Data for review: Begin
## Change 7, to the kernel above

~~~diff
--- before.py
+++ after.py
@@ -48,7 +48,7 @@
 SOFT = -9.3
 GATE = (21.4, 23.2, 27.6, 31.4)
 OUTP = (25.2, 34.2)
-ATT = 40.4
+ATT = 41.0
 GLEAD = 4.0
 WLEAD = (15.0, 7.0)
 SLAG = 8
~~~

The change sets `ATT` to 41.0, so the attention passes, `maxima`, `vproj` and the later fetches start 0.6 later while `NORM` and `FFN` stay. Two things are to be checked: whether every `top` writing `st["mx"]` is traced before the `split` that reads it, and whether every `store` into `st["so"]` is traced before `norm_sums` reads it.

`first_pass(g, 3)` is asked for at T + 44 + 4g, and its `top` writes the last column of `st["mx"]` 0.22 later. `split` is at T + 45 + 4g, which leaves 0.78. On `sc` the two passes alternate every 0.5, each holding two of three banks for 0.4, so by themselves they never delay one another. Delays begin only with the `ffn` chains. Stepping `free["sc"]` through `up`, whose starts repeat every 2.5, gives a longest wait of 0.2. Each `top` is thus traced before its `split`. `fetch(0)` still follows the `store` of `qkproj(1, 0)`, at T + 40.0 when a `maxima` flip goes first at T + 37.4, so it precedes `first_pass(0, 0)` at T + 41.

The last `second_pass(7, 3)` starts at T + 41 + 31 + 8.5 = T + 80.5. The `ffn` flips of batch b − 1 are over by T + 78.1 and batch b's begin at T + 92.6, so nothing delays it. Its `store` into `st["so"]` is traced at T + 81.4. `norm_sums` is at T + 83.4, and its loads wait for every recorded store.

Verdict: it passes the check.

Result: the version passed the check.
Data for review: End
Data for review: Begin
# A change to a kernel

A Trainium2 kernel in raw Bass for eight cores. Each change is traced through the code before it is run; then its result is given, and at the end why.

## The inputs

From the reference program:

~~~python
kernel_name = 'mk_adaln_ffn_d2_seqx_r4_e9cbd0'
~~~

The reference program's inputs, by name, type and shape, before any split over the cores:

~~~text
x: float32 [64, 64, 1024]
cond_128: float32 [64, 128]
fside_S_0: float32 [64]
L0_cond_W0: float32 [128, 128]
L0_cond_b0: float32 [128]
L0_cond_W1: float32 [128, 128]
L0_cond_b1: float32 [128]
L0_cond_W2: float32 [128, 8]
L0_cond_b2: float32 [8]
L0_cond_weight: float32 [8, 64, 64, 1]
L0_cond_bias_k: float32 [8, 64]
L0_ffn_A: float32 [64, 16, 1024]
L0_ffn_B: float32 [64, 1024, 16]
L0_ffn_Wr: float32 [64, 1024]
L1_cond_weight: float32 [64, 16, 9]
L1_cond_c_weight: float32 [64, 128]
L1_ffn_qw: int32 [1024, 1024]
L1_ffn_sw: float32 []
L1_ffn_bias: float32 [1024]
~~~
Data for review: End
Data for review: Begin
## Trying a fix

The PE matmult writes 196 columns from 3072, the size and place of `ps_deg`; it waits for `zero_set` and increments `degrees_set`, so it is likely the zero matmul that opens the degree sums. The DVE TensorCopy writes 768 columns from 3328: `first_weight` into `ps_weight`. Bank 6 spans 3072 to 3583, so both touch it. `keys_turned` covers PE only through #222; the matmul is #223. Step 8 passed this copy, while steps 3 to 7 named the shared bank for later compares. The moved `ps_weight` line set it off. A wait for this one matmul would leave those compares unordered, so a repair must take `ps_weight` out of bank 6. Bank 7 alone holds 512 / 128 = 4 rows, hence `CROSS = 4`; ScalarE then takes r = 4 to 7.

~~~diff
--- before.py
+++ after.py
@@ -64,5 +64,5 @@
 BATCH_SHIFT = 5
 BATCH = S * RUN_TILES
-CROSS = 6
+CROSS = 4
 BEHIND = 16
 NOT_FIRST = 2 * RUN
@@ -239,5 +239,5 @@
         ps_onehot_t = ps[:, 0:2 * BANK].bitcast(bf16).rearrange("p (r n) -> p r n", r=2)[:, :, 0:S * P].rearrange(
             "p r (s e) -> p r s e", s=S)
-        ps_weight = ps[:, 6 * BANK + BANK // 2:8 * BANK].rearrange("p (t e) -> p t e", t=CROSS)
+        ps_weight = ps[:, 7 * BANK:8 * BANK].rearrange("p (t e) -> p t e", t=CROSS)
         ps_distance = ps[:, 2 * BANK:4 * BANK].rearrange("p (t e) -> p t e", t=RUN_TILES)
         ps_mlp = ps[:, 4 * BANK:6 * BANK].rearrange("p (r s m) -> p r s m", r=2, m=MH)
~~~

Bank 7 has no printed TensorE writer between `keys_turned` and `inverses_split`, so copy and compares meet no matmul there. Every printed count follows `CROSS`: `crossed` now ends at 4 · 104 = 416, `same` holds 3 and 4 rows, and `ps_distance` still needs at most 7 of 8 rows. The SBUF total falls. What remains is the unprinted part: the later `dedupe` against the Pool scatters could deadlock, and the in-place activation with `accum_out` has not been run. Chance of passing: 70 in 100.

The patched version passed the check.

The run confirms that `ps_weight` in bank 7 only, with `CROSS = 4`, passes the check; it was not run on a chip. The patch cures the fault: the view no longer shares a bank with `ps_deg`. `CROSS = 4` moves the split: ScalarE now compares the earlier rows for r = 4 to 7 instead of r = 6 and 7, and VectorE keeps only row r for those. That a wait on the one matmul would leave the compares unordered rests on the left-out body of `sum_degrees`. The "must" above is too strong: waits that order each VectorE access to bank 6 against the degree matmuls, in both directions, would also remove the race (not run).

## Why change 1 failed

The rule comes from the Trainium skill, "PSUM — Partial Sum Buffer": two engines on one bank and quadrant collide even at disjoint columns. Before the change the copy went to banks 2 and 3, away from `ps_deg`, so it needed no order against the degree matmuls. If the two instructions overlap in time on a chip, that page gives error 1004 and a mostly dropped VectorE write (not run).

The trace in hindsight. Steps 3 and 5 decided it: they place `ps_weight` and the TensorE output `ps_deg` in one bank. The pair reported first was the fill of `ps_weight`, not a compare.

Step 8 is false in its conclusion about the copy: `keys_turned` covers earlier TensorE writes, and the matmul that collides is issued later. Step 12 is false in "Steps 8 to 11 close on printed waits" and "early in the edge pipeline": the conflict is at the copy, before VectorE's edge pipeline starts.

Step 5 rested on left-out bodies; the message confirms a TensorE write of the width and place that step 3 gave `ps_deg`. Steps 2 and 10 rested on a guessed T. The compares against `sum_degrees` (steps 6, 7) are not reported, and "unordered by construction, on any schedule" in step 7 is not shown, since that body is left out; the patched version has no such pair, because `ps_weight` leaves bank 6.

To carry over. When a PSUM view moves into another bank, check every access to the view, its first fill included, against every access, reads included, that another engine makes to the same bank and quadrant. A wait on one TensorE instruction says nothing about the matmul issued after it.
Data for review: End
Required action -> Search the records for the word "cores" and return every line that holds it.

Completed task ->
A Trainium2 kernel in raw Bass for eight cores. Each change is traced through the code before it is run; then its result is given, and at the end why.
The reference program's inputs, by name, type and shape, before any split over the cores:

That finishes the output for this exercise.